Sinistre plaisanterie

UnknownMinute rédigée par Frédérique Doucet

1955. Dans une petite ville espagnole comme les autres, où tout le monde se connaît, se salue tout sourire et se critique sitôt le dos tourné, un groupe de trentenaires s’ennuie. Sans aucun centre d’intérêt pour les occuper une fois leur travail achevé, ils se retrouvent au Cercle, puis au café, à la promenade dans la Calle Mayor où tous les citadins se côtoient, puis terminent au bar la soirée. Soir après soir, c’est le même rituel, inlassablement. Certains sont mariés, d’autres encore célibataires. Tous se comportent comme des adolescents attardés, criant fort dans les rues après leurs beuveries ou faisant des farces de mauvais goût aux personnes plus sérieuses qui ne se mêlent pas à leurs gamineries.

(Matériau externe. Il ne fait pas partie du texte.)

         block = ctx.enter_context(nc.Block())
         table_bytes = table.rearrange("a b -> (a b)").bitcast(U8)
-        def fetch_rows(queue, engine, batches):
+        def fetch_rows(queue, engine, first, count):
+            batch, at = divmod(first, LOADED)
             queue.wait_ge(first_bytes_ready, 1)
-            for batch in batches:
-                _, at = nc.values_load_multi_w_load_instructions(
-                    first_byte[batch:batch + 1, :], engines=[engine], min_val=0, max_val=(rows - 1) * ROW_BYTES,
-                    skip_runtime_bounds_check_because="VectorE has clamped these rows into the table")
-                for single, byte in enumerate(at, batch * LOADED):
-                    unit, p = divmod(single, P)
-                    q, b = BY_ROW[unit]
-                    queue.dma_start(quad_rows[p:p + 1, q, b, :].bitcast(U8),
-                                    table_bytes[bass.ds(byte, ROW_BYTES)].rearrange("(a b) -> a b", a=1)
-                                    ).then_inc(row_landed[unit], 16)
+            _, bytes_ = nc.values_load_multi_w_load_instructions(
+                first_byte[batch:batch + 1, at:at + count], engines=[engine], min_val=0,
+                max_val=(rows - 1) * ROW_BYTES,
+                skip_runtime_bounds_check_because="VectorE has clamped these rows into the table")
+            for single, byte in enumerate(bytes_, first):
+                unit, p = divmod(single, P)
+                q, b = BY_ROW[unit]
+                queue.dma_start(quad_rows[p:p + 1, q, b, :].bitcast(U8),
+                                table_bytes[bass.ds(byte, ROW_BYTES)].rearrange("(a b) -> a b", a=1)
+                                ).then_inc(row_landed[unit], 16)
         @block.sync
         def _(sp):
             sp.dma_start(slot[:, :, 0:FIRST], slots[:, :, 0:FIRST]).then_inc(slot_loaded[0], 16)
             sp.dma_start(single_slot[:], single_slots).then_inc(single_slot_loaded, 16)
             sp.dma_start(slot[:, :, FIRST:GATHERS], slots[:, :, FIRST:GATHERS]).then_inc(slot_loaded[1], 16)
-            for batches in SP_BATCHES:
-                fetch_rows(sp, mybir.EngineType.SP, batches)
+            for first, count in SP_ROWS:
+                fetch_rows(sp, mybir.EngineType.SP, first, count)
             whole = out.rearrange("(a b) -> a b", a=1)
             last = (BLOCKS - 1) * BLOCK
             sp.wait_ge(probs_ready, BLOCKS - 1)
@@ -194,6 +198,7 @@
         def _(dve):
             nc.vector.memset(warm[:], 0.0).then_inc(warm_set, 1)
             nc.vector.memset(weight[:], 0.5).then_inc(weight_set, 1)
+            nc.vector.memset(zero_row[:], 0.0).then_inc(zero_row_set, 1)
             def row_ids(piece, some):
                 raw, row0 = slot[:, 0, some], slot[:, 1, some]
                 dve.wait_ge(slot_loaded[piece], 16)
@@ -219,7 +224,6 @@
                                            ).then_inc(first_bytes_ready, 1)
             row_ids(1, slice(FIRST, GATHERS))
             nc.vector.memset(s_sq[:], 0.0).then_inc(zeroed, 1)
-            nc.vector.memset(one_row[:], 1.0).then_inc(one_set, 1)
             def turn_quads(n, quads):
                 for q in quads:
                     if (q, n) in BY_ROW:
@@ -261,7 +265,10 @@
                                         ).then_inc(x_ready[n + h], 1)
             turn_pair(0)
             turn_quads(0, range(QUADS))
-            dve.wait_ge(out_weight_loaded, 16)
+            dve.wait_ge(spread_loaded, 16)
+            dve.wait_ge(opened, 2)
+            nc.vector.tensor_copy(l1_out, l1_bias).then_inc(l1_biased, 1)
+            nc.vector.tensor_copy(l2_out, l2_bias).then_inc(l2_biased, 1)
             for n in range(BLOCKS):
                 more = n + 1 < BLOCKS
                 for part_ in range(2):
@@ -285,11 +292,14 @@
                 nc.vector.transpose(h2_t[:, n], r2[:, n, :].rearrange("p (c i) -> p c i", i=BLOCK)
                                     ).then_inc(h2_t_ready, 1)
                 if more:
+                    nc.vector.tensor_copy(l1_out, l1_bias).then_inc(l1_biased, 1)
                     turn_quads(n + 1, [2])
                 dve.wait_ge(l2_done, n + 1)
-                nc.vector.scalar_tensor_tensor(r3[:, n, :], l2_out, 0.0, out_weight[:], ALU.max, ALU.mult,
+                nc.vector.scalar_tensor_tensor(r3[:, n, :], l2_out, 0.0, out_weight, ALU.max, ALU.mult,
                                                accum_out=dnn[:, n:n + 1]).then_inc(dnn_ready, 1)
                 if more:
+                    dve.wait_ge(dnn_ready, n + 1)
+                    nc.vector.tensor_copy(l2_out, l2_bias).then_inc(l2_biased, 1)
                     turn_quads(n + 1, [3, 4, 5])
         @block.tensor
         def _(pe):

Parmi les nombreuses femmes qu’ils croisent régulièrement dans la Calle Mayor, il en est une qui suscite plus ardemment leurs quolibets : Isabel, 35 ans et toujours célibataire. Tous les habitants sont persuadés qu’elle restera vieille fille, d’autant plus que sa seule distraction semble d’aller à la messe et d’assister à des processions en l’honneur de la Vierge.

C’est alors que le groupe a l’idée de lui faire une plaisanterie. Juan, beau garçon à l’air plus raisonnable que ses congénères, va s’y prêter. Un peu à contrecœur, il est vrai, mais il faut bien s’amuser. Il va faire croire à Isabel qu’il est amoureux d’elle et compte l’épouser, puis, lors d’un grand bal organisé pour l’occasion, la vérité éclatera au grand jour ! Ils se réjouissent déjà en imaginant la tête que fera la pauvre jeune femme !

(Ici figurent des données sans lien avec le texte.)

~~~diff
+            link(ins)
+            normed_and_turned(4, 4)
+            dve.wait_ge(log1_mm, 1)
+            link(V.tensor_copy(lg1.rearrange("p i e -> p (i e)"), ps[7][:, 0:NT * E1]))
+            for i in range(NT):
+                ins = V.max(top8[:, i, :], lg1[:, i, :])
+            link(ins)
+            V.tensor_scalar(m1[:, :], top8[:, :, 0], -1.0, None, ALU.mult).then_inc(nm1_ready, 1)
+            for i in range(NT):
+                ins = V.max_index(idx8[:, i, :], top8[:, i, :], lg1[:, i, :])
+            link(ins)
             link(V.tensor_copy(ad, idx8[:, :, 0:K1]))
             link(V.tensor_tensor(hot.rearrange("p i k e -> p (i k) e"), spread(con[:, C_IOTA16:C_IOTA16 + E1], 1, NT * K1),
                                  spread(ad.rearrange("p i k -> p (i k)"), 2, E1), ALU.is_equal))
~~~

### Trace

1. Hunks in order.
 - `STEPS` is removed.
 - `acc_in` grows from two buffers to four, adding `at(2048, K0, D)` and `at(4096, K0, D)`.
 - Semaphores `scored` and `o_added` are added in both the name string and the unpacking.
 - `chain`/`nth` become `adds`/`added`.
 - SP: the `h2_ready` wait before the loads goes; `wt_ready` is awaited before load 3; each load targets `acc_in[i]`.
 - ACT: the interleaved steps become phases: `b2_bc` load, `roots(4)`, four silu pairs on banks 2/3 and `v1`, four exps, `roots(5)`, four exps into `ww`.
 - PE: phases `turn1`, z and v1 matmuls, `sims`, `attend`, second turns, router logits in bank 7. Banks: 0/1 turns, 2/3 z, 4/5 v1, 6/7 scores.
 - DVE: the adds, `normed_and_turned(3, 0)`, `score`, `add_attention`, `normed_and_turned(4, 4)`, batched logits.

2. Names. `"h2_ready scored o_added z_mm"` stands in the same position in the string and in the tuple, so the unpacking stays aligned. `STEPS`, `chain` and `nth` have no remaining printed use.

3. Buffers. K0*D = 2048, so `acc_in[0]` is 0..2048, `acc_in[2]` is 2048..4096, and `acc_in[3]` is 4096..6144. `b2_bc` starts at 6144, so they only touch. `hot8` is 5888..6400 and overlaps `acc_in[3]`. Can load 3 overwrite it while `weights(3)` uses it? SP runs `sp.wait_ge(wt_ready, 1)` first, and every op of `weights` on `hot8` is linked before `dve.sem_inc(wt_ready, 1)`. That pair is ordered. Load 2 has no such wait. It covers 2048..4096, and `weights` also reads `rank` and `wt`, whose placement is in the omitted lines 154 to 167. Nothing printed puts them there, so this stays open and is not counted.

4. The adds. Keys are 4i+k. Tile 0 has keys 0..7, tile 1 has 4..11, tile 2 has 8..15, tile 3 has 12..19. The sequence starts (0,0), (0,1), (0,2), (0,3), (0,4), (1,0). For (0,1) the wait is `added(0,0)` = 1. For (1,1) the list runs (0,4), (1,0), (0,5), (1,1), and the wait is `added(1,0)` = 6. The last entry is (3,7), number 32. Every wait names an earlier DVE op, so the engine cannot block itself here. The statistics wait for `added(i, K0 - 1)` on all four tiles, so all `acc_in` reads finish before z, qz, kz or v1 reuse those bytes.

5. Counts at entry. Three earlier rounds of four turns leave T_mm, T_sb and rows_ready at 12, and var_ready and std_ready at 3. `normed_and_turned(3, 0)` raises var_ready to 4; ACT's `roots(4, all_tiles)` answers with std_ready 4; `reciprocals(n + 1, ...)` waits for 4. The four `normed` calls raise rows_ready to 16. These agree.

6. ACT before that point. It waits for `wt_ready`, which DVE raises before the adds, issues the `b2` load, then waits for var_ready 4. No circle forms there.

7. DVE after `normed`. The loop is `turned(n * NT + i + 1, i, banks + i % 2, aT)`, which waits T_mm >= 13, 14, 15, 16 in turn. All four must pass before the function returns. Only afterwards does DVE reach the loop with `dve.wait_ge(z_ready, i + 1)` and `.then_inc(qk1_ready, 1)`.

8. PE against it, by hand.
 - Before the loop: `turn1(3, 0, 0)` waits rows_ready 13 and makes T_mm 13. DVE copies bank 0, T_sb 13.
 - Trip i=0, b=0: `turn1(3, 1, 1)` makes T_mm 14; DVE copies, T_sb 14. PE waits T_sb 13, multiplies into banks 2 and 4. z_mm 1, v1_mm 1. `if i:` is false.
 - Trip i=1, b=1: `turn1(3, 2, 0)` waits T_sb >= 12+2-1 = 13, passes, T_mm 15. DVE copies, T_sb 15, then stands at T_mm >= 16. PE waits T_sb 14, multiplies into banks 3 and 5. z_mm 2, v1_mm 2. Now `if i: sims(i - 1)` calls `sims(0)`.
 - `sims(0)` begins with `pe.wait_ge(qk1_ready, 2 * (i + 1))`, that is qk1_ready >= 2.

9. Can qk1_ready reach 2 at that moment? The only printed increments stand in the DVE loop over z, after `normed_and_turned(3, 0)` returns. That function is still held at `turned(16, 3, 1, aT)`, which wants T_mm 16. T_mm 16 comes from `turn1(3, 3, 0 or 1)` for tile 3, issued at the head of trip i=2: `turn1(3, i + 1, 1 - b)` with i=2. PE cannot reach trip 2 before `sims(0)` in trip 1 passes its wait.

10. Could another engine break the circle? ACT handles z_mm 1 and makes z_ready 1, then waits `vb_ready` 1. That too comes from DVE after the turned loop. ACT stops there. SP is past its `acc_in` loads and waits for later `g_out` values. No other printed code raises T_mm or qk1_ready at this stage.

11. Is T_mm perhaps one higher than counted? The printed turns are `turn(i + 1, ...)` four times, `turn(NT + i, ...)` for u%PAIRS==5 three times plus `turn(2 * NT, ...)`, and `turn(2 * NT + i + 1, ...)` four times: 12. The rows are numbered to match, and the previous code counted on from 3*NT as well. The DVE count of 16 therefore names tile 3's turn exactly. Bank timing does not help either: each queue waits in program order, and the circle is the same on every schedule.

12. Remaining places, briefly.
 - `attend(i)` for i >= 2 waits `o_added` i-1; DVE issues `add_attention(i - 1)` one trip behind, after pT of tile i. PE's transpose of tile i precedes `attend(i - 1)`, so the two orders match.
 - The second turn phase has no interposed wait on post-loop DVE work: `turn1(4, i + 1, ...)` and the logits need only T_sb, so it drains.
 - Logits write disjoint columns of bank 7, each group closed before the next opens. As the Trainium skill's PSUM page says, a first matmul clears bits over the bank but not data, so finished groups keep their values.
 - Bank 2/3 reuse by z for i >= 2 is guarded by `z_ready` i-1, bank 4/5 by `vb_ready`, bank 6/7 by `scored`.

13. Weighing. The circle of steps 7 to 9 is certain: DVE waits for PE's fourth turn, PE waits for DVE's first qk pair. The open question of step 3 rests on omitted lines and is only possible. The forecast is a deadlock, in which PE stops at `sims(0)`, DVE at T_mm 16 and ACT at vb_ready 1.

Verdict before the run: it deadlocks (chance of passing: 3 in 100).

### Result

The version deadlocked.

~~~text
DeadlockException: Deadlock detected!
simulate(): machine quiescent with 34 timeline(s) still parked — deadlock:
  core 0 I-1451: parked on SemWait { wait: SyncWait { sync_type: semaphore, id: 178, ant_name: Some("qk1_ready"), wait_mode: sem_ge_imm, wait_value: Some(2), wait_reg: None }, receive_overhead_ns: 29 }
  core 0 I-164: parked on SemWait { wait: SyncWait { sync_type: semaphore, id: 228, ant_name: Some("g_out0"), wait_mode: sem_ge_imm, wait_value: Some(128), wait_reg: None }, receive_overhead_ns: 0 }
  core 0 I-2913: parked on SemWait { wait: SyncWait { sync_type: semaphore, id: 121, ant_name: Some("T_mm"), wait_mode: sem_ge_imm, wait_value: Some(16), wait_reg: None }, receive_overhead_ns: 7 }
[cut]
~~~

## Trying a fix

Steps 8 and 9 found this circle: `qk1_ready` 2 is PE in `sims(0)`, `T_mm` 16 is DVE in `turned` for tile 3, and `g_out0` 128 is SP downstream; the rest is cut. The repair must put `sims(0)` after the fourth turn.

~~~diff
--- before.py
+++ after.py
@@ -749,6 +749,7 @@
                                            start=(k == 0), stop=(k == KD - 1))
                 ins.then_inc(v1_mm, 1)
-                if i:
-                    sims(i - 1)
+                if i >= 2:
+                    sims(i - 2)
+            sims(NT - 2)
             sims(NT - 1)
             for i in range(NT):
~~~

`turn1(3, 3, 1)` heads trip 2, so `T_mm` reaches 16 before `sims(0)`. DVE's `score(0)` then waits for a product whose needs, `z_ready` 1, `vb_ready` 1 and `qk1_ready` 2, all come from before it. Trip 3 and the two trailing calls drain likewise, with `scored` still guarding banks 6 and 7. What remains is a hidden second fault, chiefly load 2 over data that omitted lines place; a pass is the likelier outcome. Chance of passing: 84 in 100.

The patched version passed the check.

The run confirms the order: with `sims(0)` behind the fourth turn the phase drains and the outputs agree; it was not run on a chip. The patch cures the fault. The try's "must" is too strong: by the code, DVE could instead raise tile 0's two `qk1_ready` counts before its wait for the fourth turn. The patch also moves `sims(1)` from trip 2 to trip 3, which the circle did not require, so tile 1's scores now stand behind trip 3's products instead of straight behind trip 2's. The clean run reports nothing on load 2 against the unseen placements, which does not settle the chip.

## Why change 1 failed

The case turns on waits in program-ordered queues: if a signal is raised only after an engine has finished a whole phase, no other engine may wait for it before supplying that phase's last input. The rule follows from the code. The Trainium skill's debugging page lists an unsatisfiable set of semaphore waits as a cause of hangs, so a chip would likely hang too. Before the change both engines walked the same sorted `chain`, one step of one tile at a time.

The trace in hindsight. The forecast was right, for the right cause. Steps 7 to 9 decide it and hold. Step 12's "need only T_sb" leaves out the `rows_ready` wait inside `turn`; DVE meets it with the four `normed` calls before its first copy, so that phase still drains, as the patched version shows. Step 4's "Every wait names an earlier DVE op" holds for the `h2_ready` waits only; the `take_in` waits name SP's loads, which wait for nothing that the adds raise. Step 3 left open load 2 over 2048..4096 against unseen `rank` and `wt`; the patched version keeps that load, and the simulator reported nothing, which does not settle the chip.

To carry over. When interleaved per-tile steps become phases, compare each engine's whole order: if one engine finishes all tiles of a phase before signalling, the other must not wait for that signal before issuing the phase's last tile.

Isabel, d’abord un peu sceptique (elle est bien consciente de sa situation et de sa réputation), se laisse bientôt prendre au jeu de la séduction puis tombe réellement amoureuse de Juan. Elle rayonne, la perspective d’avoir enfin un mari et peut-être des enfants la transforme. Elle se met à vivre, à faire des projets.

Cependant, la réussite totale du plan aussi machiavélique qu’inhumain qu’ils ont ourdi commence à inquiéter Juan. Un dilemme le taraude. S’il dit la vérité à Isabel, lui avoue qu’il ne l’aime pas et que ce n’était qu’une plaisanterie, il la détruit. Mais s’il va jusqu’au bout et qu’il l’épouse sans amour, il se détruit lui-même. Il comprend enfin la portée de son acte mais n’arrive pas à opter pour une solution, les deux étant mauvaises. Il fait donc appel à un ami madrilène, Federico. Celui-ci lui conseille d’avouer la vérité à sa « fiancée », ou bien c’est lui qui le fera. Juan qui, malgré ses tentatives, n’y parvient pas, menace de se suicider ou de s’enfuir.

Constatant la disparition du prétendant au moment où la vérité devait se révéler, lors du bal, faisant d’Isabel, vieille fille humiliée, la risée de toute la ville, Federico va à la rencontre de la malheureuse et lui confesse toute l’histoire. Celle-ci, d’abord incrédule puis terrassée par la nouvelle, reste cependant étrangement calme. Federico lui propose de l’accompagner à Madrid où personne ne la connaît. Protégée par l’anonymat, elle pourra continuer à vivre sans être victime des regards moqueurs ou apitoyés. Il l’attendra le lendemain, si elle décide de partir.

Le film se termine à la gare. Federico l’aperçoit. La musique grandiloquente nous fait croire à un drame. On l’imagine, moderne Anna Karénine, se jetant sous le train pour en finir avec toutes ces humiliations. Mais non. Elle n’est qu’une simple femme espagnole modelée par des années d’abnégation. Le train part. Elle retourne à son destin de vieille fille, observant la vie derrière la fenêtre, embuée de pluie, de son appartement. Sinistre plaisanterie. Sinistre existence.

Juan Antonio Bardem, Calle Mayor, film espagnol, 1955 primé à Venise en 1956.